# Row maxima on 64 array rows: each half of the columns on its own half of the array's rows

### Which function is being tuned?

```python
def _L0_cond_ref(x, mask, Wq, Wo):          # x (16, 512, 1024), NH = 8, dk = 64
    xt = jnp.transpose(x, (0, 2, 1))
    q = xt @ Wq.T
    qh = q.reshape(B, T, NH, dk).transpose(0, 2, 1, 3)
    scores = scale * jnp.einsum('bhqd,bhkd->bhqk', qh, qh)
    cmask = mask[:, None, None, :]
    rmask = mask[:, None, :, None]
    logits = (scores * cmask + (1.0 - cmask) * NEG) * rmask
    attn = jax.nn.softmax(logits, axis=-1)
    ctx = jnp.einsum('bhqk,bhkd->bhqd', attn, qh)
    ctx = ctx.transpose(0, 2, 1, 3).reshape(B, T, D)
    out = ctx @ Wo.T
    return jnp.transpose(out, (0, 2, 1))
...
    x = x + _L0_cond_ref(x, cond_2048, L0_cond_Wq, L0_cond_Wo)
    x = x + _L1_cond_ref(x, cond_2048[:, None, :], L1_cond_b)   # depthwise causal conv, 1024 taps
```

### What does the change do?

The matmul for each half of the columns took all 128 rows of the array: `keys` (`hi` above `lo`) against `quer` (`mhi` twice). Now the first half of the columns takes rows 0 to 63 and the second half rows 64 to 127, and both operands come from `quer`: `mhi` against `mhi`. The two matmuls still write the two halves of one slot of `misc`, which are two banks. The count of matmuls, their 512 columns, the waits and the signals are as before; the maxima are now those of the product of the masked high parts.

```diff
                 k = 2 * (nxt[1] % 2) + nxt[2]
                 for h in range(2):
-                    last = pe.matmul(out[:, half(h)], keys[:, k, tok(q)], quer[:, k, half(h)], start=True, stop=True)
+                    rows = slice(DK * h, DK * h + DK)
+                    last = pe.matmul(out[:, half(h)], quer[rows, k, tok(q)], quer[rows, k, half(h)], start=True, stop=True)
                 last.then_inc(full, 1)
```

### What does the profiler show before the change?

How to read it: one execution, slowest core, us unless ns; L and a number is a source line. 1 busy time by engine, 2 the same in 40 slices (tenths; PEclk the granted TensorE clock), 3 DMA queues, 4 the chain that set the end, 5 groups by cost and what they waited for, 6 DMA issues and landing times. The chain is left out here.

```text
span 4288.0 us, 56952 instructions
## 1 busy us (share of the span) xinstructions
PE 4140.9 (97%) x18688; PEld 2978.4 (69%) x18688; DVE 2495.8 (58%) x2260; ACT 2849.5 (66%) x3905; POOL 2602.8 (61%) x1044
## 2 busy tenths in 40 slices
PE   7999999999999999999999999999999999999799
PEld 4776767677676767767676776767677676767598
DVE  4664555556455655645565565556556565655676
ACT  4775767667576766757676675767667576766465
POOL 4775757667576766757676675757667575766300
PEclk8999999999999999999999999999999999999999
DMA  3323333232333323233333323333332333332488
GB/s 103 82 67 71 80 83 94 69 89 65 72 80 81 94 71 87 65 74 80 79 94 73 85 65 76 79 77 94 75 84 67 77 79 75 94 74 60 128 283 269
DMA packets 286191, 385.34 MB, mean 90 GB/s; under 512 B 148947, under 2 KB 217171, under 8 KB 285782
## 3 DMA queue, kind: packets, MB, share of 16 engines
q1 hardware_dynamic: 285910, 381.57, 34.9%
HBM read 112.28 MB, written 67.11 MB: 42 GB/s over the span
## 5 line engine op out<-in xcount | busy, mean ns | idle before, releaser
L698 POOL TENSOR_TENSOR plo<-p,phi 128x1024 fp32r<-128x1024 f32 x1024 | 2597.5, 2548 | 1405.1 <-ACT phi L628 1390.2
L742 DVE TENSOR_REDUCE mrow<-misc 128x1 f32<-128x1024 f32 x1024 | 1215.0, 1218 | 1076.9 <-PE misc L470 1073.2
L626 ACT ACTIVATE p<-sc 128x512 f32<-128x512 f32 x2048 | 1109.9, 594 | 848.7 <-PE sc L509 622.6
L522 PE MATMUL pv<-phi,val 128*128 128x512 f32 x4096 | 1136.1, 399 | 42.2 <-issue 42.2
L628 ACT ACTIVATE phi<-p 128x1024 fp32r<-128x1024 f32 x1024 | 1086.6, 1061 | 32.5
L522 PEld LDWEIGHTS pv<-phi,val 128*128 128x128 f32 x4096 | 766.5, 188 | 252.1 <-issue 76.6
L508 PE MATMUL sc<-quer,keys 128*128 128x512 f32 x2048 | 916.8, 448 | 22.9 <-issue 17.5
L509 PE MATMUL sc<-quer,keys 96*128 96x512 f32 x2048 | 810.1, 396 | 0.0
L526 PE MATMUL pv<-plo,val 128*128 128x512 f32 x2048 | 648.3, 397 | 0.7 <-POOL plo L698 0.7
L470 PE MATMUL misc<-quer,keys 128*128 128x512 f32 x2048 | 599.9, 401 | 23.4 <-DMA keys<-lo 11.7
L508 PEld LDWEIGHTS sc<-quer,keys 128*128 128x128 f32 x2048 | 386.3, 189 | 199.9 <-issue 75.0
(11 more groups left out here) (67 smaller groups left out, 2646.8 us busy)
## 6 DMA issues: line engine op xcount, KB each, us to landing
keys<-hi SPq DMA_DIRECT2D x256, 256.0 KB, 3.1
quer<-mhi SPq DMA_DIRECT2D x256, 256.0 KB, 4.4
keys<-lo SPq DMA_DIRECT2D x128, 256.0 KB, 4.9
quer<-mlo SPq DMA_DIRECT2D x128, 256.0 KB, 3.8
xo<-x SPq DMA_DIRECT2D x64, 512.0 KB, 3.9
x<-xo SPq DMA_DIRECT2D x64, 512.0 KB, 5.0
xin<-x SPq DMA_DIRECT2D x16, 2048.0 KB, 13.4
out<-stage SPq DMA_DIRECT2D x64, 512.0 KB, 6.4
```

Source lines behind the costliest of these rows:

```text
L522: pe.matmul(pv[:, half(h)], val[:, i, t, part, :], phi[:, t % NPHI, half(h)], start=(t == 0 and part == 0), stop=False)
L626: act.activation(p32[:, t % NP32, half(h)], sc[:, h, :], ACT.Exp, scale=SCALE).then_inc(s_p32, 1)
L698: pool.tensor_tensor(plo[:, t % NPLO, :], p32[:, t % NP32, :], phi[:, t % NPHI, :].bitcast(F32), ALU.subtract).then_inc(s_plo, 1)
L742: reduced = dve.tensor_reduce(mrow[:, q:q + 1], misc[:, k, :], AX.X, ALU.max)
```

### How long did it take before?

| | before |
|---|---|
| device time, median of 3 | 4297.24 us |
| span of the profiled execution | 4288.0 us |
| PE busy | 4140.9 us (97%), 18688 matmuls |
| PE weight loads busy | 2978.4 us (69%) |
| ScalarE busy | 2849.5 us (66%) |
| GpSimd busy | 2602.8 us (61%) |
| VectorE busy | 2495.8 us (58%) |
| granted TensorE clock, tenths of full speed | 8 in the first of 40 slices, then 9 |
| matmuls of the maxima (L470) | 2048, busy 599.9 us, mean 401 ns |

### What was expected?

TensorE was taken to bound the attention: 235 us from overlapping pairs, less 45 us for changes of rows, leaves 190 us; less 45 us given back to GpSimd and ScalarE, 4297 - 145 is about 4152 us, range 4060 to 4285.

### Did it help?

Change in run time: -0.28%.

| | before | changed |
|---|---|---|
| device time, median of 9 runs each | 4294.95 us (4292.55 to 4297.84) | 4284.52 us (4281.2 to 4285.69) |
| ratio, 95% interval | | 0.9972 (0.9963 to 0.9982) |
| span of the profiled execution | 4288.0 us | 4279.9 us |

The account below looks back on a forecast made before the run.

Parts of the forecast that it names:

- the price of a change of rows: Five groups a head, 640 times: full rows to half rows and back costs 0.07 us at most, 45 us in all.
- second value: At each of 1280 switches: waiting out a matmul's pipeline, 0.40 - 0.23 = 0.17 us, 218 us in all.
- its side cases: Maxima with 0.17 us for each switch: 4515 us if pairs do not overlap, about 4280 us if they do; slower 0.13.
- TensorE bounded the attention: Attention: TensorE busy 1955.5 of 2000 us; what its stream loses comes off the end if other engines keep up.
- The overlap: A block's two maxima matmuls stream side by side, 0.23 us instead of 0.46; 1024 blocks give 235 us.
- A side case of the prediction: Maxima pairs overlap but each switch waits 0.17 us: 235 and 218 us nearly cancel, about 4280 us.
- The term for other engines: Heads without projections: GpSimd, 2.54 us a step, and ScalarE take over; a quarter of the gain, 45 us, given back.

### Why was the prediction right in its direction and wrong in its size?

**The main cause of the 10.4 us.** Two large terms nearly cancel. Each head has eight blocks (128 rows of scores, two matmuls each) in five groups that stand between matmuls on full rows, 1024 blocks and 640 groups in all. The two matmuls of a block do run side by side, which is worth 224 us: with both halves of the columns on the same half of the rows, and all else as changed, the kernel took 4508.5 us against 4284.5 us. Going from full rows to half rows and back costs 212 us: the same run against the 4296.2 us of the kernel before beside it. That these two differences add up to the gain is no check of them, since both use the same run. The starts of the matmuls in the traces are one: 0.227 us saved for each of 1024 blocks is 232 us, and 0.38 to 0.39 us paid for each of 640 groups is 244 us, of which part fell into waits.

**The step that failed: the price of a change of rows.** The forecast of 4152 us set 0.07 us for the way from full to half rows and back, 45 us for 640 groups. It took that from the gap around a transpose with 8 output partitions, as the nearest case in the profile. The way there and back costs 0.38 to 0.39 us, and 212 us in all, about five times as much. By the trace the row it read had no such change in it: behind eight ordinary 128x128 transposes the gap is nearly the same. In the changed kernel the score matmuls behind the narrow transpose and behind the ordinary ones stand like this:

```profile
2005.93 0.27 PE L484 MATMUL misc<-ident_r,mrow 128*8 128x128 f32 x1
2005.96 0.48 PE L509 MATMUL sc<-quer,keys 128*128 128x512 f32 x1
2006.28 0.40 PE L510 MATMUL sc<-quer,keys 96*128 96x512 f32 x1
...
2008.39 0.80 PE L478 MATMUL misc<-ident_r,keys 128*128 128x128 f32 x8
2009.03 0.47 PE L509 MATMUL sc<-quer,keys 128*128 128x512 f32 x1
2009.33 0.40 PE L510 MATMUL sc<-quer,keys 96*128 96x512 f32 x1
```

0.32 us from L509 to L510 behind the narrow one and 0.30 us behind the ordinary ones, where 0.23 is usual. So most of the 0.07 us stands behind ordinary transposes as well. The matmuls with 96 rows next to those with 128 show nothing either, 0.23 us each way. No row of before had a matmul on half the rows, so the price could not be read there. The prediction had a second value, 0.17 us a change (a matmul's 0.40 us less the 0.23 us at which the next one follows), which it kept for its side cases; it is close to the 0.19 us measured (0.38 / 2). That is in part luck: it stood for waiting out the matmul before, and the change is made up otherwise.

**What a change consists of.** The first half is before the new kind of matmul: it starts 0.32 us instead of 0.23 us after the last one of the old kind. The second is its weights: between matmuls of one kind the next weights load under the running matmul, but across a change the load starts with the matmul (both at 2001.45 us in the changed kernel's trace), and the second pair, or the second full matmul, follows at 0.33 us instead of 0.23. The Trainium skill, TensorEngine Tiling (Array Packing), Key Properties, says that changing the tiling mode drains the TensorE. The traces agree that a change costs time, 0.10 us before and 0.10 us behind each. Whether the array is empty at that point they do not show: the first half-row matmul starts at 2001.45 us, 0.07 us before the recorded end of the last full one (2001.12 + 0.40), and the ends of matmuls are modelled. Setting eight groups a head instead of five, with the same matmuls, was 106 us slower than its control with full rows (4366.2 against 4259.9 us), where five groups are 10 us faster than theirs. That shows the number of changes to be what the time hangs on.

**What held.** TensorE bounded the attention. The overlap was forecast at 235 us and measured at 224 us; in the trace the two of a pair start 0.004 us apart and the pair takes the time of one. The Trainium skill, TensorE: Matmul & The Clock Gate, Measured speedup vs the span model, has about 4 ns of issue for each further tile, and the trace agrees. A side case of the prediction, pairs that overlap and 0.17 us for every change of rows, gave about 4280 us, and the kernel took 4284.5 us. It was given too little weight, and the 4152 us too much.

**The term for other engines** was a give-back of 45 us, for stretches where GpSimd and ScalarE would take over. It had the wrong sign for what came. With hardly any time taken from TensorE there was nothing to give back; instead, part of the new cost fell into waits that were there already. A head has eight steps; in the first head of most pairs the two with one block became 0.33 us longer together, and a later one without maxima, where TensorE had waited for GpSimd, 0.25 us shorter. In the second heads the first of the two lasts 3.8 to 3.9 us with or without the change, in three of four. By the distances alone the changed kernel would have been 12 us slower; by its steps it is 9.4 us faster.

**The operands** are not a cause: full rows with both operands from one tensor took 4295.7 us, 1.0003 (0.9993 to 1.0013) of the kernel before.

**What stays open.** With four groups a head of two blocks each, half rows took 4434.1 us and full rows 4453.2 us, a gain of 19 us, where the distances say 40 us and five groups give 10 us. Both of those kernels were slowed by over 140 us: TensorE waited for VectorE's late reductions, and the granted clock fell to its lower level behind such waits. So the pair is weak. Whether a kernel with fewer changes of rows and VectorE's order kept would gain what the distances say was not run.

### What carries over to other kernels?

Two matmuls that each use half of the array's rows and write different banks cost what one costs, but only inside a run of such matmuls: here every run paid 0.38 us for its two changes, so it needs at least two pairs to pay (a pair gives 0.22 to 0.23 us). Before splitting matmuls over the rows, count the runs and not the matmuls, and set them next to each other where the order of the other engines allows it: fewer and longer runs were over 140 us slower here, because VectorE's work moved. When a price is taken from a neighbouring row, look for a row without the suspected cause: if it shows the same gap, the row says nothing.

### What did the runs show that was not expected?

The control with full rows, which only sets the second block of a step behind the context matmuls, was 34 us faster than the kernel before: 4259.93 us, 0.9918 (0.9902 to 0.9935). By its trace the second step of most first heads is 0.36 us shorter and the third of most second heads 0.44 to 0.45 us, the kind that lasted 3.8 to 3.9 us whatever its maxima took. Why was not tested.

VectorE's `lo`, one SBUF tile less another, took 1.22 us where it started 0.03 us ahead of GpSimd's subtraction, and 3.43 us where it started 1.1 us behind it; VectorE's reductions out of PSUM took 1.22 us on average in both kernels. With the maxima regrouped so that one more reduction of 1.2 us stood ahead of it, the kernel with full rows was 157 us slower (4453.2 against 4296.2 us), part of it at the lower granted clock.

→ **Activity**
Pull every line containing the word "range" out of the material.

→ **Your response**
                 for h in range(2):
TensorE was taken to bound the attention: 235 us from overlapping pairs, less 45 us for changes of rows, leaves 190 us; less 45 us given back to GpSimd and ScalarE, 4297 - 145 is about 4152 us, range 4060 to 4285.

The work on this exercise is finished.